A good diet would incorporate the good parts of the Atkins Diet, leave out the bad, and put it all in a comprehensive framework. The best way to lose weight and live a healthy life is to eat real foods found in nature—lettuce, fish, berries, nuts, whole grains, eggs. How many times have we been told that diets don’t work, only lifestyle choices? Michael Pollan states it best in the title of his book In Defense of Food: Eat food. Not too much. Mostly plants. Simple enough, right? So why do we constantly search for quick fixes and follow fad diets when common sense tells us exactly what to do?

Conservatism properly understood is like a healthy, well-balanced diet. It puts self-interest in its proper context and urges moderation and prudence. Conservatives favor limited government and the strong protection of individual liberties because these are the conditions that best allow man to fulfill his moral potential. We must take personal responsibility for our own lives and decisions, relying more on our families and neighbors than a distant, impersonal government.
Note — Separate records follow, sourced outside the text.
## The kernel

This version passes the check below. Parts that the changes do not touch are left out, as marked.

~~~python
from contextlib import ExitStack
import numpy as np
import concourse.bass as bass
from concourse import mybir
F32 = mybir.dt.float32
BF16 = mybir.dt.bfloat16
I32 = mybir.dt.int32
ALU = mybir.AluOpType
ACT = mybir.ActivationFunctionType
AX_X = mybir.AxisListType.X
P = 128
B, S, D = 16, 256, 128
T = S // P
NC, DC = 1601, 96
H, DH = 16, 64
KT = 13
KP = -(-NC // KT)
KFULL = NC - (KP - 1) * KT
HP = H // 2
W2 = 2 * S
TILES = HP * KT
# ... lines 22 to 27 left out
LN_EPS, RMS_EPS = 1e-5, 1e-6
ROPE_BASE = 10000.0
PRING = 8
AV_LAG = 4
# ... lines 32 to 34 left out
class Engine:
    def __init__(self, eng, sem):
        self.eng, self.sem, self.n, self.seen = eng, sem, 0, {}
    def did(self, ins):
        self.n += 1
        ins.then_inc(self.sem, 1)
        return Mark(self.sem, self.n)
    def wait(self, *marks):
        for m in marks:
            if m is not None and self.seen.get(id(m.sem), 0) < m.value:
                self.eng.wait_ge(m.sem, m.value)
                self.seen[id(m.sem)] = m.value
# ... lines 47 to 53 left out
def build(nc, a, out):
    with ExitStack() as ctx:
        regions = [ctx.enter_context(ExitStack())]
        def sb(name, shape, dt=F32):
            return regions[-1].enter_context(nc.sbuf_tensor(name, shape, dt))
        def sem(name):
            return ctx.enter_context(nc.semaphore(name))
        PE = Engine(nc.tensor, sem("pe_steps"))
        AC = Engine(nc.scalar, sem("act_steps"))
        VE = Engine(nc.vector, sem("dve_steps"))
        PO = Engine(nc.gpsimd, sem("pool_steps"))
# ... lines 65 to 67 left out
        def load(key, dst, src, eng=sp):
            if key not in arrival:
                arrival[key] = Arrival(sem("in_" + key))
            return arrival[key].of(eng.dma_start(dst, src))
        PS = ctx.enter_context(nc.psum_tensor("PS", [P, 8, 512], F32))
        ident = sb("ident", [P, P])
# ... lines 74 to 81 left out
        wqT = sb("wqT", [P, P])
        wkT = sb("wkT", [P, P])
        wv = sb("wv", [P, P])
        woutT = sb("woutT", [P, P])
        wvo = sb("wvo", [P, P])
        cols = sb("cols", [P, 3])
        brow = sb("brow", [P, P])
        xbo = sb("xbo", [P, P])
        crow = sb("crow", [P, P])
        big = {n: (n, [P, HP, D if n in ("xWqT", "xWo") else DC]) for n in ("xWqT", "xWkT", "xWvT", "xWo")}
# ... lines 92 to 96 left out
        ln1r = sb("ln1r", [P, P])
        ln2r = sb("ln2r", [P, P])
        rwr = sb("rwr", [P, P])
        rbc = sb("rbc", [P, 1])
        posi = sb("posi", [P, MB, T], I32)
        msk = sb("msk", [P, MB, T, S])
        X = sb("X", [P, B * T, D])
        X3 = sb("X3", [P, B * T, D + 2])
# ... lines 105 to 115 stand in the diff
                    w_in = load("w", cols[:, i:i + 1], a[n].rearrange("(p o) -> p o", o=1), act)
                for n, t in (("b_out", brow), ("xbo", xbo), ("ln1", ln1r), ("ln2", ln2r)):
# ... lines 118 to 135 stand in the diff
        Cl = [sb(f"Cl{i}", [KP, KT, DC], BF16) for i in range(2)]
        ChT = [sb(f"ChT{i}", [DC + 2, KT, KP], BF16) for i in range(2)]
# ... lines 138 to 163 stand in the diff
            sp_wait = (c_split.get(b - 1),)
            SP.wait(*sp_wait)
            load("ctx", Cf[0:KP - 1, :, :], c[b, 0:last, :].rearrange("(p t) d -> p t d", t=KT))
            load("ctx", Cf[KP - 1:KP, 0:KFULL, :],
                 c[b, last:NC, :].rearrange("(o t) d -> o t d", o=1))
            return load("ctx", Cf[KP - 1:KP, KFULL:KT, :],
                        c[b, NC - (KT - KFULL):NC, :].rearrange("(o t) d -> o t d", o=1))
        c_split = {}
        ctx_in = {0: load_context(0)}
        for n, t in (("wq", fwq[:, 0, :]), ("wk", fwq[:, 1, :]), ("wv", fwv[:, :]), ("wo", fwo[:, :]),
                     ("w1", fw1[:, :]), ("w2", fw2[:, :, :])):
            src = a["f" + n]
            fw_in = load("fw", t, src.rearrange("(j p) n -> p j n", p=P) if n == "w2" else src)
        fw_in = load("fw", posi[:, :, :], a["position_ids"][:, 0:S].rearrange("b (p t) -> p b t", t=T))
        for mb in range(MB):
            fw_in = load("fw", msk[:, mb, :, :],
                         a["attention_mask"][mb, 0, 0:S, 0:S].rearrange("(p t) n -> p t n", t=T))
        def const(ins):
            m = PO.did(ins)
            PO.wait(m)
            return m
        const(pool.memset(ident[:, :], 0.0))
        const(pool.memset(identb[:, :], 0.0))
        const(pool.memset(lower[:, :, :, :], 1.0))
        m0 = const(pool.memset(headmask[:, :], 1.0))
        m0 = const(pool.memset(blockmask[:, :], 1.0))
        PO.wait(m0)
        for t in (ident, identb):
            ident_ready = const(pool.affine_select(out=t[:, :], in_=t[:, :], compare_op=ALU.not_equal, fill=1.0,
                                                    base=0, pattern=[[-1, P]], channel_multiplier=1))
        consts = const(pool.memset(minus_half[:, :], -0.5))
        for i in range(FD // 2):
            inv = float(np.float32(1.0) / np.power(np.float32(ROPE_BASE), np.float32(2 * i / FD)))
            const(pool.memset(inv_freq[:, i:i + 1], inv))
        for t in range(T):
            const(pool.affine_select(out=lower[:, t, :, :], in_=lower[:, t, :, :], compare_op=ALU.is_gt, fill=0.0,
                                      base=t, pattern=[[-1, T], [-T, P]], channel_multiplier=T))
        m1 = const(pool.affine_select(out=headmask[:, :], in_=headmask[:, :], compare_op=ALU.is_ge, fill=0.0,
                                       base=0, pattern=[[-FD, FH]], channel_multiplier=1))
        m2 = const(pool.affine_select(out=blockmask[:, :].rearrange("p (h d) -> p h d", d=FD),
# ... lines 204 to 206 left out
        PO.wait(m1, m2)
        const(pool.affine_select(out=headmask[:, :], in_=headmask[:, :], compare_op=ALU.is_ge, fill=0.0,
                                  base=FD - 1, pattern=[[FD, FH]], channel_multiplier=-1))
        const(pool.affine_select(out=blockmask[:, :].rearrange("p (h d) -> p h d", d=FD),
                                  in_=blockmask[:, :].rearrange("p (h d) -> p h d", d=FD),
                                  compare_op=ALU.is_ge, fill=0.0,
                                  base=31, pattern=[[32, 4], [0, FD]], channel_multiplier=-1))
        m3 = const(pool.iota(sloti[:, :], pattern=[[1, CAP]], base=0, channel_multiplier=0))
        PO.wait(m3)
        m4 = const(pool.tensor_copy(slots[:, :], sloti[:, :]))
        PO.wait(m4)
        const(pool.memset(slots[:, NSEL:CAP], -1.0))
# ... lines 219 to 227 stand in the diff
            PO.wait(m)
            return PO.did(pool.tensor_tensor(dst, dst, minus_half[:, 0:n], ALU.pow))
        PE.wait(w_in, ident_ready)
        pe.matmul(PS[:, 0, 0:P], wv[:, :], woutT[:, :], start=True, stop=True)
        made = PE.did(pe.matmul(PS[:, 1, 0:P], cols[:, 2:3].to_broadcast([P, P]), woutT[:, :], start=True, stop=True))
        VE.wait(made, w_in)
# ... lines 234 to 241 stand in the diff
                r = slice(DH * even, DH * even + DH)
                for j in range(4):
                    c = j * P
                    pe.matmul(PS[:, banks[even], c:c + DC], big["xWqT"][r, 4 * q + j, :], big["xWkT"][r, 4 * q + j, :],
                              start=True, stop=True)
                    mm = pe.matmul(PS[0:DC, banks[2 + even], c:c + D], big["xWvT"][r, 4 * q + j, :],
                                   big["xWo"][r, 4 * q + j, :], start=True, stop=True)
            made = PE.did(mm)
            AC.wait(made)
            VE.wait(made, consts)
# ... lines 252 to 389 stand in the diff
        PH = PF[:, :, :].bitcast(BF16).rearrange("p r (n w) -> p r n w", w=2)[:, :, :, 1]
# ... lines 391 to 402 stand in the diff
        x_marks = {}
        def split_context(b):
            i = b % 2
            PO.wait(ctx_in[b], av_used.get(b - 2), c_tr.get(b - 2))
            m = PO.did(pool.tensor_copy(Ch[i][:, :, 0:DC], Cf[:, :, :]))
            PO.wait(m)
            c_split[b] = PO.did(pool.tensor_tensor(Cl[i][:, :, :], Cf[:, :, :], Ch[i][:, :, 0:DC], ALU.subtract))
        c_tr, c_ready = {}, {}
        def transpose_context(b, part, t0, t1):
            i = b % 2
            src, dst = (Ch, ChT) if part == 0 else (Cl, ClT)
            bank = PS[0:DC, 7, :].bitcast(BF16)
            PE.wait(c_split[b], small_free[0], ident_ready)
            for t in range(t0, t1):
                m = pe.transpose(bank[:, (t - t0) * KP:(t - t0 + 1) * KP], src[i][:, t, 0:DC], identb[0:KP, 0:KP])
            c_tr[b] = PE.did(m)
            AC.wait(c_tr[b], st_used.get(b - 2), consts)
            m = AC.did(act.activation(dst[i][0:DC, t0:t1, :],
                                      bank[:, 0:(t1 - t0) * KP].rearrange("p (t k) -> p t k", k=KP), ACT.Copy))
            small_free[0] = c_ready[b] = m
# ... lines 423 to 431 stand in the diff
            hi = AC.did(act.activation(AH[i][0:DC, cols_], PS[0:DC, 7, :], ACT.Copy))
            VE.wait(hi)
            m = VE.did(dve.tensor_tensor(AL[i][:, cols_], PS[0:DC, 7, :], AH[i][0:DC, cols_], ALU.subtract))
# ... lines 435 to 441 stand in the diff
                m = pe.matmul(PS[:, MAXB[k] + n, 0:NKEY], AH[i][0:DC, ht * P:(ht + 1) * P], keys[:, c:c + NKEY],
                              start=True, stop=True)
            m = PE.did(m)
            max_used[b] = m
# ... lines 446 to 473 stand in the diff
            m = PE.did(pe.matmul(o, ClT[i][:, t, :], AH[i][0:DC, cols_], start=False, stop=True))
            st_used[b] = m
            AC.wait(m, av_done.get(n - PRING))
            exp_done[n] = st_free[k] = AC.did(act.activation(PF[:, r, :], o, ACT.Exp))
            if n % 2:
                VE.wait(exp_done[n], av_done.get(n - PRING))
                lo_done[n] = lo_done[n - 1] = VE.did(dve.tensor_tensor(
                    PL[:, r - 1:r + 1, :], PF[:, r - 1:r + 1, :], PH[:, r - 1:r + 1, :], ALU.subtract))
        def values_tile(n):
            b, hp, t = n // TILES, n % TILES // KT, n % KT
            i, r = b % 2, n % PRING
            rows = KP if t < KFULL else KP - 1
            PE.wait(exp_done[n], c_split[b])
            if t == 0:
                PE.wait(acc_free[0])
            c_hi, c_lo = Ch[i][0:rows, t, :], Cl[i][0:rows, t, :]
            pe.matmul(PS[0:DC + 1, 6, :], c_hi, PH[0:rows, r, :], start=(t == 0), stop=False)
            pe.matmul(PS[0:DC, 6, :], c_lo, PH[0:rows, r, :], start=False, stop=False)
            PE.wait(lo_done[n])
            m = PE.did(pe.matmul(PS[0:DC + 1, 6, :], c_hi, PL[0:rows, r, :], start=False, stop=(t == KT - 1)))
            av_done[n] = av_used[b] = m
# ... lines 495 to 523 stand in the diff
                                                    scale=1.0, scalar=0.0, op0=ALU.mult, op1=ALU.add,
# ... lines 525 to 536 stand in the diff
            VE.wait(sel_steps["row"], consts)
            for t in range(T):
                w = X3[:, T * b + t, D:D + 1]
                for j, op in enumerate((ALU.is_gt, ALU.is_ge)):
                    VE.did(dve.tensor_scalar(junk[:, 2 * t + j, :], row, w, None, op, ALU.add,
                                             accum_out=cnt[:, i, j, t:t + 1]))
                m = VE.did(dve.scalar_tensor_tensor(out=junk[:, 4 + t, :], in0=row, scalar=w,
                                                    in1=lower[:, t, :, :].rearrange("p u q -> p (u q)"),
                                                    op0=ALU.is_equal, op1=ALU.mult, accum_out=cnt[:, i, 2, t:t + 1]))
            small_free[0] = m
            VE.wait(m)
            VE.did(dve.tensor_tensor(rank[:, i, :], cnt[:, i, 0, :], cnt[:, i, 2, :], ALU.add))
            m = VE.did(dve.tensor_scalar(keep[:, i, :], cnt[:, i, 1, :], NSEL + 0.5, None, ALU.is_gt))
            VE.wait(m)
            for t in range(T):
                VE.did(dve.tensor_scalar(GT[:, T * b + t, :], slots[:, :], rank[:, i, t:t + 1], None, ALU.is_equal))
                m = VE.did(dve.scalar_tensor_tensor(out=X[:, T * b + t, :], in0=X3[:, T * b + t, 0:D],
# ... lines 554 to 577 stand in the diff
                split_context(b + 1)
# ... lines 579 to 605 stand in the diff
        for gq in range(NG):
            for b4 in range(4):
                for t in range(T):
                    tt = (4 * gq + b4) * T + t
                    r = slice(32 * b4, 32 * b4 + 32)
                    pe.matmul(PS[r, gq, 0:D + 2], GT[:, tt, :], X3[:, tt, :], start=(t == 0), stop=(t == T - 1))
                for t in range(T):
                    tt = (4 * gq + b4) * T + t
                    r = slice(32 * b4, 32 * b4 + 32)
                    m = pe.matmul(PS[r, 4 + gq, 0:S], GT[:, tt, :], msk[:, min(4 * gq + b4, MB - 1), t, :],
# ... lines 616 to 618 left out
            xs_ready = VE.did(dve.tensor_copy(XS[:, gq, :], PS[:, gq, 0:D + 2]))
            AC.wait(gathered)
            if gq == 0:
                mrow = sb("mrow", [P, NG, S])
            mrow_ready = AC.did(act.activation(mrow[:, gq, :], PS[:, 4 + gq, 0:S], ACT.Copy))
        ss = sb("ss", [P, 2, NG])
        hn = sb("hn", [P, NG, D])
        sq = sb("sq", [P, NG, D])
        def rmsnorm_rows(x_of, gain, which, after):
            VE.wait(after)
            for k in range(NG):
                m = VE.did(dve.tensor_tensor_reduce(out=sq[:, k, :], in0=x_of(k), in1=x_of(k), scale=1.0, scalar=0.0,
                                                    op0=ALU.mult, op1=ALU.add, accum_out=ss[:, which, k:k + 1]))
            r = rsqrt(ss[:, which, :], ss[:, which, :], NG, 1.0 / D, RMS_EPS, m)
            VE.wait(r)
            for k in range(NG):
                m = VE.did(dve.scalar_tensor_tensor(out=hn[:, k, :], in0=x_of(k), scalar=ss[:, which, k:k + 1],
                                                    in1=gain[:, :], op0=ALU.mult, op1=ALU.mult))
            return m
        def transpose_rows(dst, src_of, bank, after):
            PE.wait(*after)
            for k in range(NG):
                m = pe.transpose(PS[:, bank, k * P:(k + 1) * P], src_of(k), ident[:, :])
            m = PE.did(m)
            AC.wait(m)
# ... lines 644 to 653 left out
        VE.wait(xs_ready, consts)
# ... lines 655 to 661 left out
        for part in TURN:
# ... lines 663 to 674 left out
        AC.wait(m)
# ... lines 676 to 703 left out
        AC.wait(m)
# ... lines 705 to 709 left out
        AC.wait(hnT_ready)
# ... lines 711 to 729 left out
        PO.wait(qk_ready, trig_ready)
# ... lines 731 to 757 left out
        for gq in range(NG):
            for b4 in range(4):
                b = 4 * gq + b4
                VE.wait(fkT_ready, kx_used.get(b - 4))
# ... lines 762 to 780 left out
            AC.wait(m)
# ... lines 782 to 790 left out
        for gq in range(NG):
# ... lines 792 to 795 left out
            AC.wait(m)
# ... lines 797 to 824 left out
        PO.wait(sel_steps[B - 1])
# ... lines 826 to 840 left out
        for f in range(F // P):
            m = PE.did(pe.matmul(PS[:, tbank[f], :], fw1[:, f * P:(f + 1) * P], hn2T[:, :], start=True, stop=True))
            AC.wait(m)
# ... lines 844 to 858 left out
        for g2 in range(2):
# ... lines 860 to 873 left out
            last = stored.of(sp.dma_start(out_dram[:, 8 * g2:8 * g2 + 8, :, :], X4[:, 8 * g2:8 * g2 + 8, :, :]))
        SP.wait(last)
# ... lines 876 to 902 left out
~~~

By surrendering our freedom of choice to the state in exchange for the promise it will provide for and protect us, we delegate our moral responsibilities and forfeit the very thing that makes us human to begin with—free will. Big government liberalism keeps us in a permanent state of adolescent immaturity, and it is no surprise that one big side effect is the moral degeneration of our culture.
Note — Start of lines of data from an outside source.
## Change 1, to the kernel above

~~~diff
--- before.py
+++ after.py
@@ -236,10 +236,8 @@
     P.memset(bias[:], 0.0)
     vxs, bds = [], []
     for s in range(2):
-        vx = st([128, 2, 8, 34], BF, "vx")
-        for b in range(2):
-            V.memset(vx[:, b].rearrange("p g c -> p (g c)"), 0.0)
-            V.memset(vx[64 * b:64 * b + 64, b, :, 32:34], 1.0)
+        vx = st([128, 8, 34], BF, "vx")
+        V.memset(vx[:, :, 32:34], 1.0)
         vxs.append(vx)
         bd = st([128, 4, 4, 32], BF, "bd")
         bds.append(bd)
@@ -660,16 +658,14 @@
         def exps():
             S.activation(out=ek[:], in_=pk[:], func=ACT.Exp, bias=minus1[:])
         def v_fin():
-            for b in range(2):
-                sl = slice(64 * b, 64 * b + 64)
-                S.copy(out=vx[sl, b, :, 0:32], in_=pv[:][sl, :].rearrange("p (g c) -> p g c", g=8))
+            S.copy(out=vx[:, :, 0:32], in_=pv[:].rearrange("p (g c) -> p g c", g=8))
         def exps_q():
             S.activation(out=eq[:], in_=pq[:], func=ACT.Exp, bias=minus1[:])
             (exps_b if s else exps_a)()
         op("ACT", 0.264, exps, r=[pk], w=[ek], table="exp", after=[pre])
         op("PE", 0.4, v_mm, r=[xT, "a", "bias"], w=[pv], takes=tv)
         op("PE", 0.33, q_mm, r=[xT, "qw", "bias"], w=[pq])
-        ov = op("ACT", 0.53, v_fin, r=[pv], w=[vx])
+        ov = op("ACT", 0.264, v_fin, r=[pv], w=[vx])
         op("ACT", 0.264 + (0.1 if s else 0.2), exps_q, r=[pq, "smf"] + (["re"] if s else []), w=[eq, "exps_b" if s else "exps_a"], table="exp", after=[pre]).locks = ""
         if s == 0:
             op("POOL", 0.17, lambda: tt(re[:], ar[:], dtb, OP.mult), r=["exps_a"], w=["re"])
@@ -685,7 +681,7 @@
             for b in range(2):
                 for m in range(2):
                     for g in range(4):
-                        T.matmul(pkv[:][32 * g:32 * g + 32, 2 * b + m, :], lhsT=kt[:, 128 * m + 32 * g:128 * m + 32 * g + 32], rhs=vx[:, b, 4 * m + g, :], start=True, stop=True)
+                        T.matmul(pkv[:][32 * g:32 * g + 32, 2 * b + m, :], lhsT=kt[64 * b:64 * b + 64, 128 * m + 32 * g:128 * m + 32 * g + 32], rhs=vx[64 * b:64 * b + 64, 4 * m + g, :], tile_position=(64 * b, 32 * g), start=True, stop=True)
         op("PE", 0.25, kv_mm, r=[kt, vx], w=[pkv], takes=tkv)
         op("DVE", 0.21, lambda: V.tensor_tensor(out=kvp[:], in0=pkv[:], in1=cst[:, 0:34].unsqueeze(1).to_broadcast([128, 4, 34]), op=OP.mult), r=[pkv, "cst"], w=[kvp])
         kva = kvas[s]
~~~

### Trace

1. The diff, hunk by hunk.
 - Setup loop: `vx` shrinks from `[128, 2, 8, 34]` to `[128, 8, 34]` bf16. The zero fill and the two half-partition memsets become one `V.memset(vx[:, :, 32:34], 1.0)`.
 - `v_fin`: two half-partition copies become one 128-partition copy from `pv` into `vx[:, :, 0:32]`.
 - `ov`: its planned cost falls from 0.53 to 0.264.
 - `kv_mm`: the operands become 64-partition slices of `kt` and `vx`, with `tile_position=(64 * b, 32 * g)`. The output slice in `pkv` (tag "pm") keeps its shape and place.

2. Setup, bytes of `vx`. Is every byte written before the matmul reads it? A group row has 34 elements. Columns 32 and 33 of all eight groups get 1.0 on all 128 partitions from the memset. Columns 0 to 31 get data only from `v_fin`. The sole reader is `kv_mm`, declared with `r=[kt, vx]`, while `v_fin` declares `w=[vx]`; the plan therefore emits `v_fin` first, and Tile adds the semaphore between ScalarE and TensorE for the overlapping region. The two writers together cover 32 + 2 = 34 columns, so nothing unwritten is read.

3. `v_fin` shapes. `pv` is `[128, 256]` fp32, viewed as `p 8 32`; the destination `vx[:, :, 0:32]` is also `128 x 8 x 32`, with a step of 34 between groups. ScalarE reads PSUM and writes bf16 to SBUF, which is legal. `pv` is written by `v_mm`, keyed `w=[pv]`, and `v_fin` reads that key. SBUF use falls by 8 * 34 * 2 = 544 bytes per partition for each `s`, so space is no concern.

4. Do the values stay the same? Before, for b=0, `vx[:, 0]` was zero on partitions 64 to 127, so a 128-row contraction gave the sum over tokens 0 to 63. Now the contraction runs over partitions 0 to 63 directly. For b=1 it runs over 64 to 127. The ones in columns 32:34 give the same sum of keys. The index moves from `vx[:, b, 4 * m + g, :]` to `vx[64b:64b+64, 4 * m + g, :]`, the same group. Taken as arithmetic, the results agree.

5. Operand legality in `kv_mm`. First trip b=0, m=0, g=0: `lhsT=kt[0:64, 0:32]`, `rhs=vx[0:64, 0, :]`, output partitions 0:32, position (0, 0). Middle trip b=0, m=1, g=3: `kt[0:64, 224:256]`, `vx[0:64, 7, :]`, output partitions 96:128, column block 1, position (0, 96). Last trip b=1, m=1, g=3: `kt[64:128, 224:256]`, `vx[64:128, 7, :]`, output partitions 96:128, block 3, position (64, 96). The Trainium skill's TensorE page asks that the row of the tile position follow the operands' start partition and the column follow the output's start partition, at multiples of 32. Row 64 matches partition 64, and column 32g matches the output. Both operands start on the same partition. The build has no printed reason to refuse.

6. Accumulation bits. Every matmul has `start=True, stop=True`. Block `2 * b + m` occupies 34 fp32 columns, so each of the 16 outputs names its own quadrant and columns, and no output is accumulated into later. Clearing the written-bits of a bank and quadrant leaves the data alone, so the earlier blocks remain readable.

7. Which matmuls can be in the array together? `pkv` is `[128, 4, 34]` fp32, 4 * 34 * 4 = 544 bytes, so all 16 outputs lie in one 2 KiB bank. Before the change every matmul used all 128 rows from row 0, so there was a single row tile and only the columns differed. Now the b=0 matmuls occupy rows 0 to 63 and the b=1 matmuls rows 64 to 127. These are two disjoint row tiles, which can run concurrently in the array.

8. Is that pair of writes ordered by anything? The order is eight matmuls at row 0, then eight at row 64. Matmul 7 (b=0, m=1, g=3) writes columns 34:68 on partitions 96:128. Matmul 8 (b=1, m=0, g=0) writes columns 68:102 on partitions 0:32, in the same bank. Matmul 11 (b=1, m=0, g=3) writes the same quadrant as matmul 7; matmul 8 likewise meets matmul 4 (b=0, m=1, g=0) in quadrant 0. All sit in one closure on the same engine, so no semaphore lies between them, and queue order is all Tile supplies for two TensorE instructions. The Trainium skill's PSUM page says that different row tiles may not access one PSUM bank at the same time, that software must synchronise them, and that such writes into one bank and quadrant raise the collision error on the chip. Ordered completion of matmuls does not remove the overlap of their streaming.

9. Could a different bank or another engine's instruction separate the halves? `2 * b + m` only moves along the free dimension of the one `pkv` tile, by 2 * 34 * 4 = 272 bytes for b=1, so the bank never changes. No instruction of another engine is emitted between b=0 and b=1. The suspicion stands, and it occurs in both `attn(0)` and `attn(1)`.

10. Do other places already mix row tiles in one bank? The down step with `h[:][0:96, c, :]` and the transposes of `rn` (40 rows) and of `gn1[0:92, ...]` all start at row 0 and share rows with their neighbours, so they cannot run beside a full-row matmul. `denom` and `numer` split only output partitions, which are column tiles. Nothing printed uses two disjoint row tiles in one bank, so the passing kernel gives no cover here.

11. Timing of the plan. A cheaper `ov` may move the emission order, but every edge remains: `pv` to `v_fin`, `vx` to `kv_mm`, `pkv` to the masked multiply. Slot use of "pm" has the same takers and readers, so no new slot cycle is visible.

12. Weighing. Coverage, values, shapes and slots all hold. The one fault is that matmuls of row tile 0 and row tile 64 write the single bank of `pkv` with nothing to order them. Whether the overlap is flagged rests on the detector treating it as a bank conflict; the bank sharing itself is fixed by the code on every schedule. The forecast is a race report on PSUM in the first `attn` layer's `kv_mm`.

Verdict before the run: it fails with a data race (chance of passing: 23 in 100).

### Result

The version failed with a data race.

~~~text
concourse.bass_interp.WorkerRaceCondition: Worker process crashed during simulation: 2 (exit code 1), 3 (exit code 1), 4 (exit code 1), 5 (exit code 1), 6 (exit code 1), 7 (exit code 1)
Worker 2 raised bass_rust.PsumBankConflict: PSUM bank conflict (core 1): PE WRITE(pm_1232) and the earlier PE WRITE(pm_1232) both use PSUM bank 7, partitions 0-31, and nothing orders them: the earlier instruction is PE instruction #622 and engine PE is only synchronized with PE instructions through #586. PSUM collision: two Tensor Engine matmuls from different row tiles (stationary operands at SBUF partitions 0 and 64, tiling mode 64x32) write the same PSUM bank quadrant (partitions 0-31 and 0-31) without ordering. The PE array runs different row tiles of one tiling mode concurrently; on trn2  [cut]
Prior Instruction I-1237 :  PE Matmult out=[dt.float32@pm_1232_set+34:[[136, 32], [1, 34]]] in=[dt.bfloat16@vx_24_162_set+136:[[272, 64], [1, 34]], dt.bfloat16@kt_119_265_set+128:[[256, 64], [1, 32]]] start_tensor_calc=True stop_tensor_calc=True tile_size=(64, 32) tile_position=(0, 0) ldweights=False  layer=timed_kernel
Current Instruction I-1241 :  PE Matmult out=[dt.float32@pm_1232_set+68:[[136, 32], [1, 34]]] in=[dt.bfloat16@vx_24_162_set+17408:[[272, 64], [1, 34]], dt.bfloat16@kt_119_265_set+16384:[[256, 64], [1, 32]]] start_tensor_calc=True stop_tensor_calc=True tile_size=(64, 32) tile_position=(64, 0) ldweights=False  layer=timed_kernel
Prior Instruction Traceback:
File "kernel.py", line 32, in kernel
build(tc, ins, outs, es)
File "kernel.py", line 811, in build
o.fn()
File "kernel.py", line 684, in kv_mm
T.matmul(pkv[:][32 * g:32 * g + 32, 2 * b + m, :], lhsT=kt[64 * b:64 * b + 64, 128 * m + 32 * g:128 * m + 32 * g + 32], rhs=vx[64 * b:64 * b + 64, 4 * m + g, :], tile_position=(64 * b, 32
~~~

Conservatives know that we cannot change the basic composition of man’s nature. (You are not going to look like that supermodel on TV after six weeks of using an Ab Master.) We cannot create heaven on earth, and any promised utopia that simplifies reality will quickly devolve into a dystopia. Ideologies like communism, socialism, or modern-day liberalism offer a magic pill to cure society of its ills in much the same fashion that diet pills claim to help you shed 30 pounds in a month without having to exercise or change your eating habits. They prey on our emotions, hooking us with dreams of “hope and change,” but in the end they make us poorer and less healthy, left to chase the next miracle cure in a vicious cycle of disappointment. It’s not that liberals care about people and conservatives don’t. Liberals make false promises that only exacerbate the problems they seek to solve, while conservatives must make the moral case that our ideas are not just expedient and practical but compassionate as well.

The final ironic similarity between the Atkins Diet and Objectivism is that the founders of both heresies suffered profoundly for their misguided beliefs. Rand died miserable and unhappy and alone, having alienated or destroyed those closest to her. Robert Atkins suffered a heart attack in 2002 and died a year later after slipping on icy pavement.

If there is any good to be found in either of these deeply flawed philosophies, it is the danger that comes from taking a small slice of the truth and blowing it out of proportion to the exclusion of everything else. While America seems to have gotten over its momentary infatuation with the Atkins Diet—his company eventually went bankrupt after declining sales—the lure of Objectivism remains. In a 1998 online poll of most influential books of the 20th century, Atlas Shrugged ranked #1. Conservatives would do well to reject Objectivism and make the moral case for a conservatism that respects and benefits the individual, the family, and society as a whole. John Rogers says it best in this famous quote:

“There are two novels that can change a bookish fourteen-year old’s life: The Lord of the Rings and Atlas Shrugged. One is a childish fantasy that often engenders a lifelong obsession with its unbelievable heroes, leading to an emotionally stunted, socially crippled adulthood, unable to deal with the real world. The other, of course, involves orcs.”